Sunday, March 19, 2006

Whatcugonnado with all them facts?

(Note: The article below consists solely of the opinions of its author and is in no way a reflection of the views, opinions, or ideas of, apparently, any one else in the whole world.)

My good friend Brett believes the information swapped on the internet by members of our amazing race is generally useless. While I tend to agree with this evaluation, I find it incumbent on me, being a man of action, to at least do my part and impart (how ‘bout that) some valuable knowledge to people around the globe (or at least around the Northeast.)

For this article I have put aside my normal procedure of copying information from websites and repeating it in an ironic fashion and instead posted something straight from the heart


My great hope is that others will follow suit and that this unrestricted exchange of ideas will trigger a Golden Age for our Civilization. (This is something I know a good deal about, as I have already brought about three Golden Ages for my Roman civilization as we approach the Modern era, as well as produced a large number of great leaders and half of all the Great Wonders on the planet. Granted, I am playing on the Chieften difficulty and automating my workers, but I did it all without employing slavery and limited my warmongering to the destruction of Germany, who had the impunity to settle their capital on my eastern seaboard.)

What follows are a few “power points” I have found helpful for daily living. Enjoy!

- The Song “My Humps” is bad. If you like this song, you need to reevaluate your life. If it is, in fact, “your jam”, I fear we may already be too late.

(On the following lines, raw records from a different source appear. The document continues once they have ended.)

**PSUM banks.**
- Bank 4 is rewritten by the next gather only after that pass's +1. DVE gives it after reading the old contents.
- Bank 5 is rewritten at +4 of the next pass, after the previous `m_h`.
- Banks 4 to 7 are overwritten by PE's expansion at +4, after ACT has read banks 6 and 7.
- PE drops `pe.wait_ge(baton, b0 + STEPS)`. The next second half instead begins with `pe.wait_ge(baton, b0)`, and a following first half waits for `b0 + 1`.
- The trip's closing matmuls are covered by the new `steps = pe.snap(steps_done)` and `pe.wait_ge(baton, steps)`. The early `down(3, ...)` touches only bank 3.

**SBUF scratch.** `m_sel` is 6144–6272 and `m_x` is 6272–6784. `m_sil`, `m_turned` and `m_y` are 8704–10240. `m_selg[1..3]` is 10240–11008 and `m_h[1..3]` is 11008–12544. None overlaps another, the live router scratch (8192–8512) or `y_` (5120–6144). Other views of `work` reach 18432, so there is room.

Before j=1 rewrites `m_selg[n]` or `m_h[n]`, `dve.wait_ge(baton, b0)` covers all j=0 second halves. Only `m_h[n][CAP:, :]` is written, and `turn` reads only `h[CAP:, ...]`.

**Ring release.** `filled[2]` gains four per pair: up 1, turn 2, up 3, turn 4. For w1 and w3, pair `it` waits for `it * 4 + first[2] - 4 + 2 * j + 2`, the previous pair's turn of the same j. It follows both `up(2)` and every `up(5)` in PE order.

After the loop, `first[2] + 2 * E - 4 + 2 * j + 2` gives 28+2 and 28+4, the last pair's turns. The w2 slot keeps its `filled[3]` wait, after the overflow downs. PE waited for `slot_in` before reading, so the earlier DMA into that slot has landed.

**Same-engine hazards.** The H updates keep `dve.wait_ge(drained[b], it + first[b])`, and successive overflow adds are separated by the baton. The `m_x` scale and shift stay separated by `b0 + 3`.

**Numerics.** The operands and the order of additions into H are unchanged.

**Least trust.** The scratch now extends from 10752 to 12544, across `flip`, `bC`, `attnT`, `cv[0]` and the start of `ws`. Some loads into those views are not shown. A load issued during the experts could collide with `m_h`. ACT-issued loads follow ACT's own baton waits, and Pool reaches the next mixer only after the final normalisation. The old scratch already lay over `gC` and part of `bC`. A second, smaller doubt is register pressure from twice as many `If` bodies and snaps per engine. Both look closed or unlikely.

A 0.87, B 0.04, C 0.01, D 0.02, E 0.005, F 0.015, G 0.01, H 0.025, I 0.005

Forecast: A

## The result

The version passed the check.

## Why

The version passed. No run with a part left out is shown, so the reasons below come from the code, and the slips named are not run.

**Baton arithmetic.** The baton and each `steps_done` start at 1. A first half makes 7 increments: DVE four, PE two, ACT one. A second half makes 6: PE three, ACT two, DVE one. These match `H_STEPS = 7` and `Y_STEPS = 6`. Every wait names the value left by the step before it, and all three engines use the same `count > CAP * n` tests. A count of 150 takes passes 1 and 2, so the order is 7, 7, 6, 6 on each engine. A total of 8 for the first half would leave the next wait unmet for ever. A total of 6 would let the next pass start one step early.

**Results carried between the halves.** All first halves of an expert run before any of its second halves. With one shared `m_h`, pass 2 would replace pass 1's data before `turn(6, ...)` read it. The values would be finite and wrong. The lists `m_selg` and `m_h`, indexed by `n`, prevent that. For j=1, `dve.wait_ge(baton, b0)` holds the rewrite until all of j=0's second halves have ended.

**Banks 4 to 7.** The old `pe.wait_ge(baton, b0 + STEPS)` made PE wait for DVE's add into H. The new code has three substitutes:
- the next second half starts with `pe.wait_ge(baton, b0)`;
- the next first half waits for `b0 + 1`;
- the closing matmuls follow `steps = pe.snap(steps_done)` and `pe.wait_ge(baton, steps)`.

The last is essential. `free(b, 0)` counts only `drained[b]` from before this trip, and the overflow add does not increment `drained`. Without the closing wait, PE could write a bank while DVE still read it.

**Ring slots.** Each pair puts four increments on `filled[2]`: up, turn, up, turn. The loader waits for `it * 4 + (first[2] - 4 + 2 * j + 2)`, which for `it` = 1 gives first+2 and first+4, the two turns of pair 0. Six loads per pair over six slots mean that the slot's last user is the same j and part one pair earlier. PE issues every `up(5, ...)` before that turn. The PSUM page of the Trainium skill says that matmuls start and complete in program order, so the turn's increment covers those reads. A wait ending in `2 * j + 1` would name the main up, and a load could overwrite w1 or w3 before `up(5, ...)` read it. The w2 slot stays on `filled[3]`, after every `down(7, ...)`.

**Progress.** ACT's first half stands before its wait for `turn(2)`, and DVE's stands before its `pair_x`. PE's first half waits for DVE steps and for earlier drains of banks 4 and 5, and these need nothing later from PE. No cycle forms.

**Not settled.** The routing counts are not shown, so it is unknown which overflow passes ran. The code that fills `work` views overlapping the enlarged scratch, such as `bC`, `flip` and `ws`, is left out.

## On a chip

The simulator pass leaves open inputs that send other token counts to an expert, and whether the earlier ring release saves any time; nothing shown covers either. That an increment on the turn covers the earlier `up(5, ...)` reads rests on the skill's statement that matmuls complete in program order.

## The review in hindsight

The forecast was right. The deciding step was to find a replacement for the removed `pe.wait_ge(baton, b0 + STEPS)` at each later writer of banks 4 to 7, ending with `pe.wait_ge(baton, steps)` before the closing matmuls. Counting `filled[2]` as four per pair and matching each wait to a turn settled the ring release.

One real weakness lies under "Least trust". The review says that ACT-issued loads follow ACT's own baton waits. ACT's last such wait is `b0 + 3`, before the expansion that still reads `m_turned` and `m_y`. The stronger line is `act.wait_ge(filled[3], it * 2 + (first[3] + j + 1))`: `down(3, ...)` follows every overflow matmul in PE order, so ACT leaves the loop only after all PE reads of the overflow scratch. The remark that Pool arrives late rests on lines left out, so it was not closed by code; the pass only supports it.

- I found a great new diet. It’s called the Uganda Diet. It involves not eating. This fab (not fad) diet has been doing wonders in third world countries for decades and has finally made its way across the Atlantic. Check next month’s Cosmo for details.

- You shouldn’t raise children in New York City. If you have a young child and are currently living in Manhattan, move to the suburbs (and lease me your apartment). This way you won’t face questions like “why are there no videos in the video store”, or “why did that man just pee between the subway cars”, (a question I had to ask myself this morning) or “why doesn’t anyone help that man sleeping on the sewer grate,” before an age where you can simply say “because that’s the way the world works.”

- Mexicans should be given free beer. They work hard. Harder than you or me. We get free nachos and salsa at their restaurants. They should get a few free beers after work.

- The boy’s bad news.

- If you are riding the ferry from Staten Island to Manhattan, the Statue of Liberty is on your left. If you are riding it from Manhattan to Staten Island then God help you and the Statue of Liberty is on your right. There. Now please stop asking me.

- The guy from Underworld? The dead guy from CSI? A.J. on American Idol? John Stamos? Scott Stapp?!? I find it hard to believe I resemble these people.

- The Fidelity Investments commercial with "Innagoddadavida" playing and swirling LSD-like images in the background is definitive proof that individual people don’t matter.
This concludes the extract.